What to work on: Restate word for word the lines of the material below, from the line with "with a diagonal." to the line with "moves to 15/31.", both lines included, and no others.

---------------

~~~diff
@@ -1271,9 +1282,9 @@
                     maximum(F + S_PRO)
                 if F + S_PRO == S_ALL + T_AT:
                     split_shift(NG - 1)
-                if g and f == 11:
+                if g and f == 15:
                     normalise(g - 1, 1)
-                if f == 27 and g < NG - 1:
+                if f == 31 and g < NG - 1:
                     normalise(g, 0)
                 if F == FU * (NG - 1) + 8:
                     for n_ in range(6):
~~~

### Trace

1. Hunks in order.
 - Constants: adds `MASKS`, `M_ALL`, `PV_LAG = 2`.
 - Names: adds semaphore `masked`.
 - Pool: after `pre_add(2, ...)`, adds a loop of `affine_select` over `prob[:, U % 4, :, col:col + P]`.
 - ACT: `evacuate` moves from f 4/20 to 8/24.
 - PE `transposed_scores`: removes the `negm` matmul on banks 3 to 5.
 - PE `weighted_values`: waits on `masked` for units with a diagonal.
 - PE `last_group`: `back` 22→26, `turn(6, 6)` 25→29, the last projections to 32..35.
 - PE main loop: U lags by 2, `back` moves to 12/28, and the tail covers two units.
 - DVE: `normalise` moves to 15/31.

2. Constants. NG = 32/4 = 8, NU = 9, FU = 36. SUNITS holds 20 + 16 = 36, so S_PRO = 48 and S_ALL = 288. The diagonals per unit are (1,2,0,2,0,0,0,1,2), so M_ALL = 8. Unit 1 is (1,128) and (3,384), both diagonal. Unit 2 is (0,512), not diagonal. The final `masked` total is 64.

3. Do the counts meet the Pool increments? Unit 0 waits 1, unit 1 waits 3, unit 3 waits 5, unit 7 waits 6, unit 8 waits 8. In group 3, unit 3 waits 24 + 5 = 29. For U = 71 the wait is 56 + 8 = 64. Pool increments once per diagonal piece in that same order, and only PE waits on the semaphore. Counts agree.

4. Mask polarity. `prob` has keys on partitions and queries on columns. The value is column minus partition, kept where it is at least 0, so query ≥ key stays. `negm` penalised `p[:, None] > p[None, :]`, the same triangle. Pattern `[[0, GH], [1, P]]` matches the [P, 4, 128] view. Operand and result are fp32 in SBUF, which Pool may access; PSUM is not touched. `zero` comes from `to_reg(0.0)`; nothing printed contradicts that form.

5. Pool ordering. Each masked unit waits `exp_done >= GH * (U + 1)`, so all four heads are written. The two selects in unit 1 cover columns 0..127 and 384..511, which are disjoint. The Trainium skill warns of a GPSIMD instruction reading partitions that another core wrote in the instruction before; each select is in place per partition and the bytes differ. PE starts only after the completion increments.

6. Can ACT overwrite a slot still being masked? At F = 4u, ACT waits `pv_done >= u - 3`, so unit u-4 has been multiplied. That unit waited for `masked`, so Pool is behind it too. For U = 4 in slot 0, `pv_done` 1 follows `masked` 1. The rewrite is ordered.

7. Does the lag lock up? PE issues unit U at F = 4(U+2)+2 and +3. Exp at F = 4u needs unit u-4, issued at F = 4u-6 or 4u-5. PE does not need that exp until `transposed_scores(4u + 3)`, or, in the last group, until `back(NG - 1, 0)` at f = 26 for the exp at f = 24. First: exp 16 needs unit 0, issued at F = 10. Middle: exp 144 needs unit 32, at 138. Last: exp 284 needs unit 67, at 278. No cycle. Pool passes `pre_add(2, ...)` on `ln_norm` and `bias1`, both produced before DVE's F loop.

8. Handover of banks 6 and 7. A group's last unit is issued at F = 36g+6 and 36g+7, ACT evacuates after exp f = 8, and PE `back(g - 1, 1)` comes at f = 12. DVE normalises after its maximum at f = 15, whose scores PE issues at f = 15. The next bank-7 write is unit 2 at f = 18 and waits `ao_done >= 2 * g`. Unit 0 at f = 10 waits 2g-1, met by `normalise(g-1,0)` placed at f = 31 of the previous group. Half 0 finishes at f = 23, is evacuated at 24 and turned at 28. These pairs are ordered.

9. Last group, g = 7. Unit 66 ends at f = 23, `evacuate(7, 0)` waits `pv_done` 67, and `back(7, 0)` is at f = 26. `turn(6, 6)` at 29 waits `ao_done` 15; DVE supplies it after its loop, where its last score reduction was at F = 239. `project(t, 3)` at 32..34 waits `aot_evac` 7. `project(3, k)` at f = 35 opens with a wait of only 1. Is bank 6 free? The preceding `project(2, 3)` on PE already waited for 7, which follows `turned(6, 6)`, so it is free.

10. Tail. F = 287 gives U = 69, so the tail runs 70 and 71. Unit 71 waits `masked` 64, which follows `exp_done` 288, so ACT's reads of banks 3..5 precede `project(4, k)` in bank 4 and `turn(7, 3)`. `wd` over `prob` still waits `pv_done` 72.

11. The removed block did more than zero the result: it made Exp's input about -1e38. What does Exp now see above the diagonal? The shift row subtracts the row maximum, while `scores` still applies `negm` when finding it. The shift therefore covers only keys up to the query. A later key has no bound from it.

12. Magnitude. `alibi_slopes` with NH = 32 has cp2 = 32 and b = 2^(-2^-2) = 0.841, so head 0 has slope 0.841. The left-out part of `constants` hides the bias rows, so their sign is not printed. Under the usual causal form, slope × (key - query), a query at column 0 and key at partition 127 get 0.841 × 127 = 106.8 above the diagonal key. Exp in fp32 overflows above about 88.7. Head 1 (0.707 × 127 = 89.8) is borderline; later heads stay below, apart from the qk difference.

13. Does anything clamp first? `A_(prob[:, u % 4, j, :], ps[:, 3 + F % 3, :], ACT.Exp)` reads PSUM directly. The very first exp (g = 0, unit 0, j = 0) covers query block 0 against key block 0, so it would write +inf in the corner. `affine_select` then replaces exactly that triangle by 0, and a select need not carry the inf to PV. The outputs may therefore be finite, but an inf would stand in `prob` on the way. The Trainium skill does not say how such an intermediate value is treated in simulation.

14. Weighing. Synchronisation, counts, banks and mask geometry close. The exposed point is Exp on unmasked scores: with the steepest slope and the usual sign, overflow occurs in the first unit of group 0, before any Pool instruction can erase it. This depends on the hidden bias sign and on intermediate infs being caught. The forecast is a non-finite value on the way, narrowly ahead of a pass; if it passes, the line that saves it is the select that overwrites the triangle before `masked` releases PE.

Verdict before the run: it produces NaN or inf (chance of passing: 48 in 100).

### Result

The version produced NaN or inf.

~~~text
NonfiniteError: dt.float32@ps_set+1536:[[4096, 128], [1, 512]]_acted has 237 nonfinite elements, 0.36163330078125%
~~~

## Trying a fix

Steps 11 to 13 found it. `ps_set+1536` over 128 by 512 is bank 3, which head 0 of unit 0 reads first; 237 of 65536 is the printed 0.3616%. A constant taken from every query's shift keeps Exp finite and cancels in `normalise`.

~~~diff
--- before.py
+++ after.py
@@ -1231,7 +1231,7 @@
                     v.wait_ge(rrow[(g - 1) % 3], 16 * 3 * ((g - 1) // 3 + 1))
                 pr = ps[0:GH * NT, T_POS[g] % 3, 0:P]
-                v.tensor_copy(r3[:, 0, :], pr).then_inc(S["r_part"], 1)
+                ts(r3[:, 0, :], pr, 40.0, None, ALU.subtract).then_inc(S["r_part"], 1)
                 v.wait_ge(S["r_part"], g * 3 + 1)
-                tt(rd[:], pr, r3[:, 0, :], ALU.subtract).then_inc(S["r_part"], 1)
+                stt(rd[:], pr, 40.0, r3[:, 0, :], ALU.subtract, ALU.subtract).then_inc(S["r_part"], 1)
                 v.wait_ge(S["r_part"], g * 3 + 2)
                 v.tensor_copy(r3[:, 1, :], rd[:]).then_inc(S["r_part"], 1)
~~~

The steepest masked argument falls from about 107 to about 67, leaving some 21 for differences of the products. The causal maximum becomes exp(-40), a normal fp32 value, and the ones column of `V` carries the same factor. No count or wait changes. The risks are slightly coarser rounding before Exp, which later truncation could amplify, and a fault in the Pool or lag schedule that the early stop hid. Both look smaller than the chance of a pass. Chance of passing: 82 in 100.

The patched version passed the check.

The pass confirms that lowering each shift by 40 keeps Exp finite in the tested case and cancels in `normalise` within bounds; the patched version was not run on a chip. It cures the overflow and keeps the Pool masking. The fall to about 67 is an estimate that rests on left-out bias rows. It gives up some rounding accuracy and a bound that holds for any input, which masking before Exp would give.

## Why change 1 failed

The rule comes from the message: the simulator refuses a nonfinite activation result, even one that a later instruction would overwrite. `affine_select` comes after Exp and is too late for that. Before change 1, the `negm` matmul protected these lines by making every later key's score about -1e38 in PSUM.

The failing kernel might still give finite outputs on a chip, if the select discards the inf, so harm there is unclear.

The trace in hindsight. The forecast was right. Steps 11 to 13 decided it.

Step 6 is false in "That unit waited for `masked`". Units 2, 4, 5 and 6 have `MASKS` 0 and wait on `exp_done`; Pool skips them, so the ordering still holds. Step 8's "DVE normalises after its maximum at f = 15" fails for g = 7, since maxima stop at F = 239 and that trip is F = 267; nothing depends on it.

---------------

Output of the exercise:
 - PE `weighted_values`: waits on `masked` for units with a diagonal.
 - PE `last_group`: `back` 22→26, `turn(6, 6)` 25→29, the last projections to 32..35.
 - PE main loop: U lags by 2, `back` moves to 12/28, and the tail covers two units.
 - DVE: `normalise` moves to 15/31.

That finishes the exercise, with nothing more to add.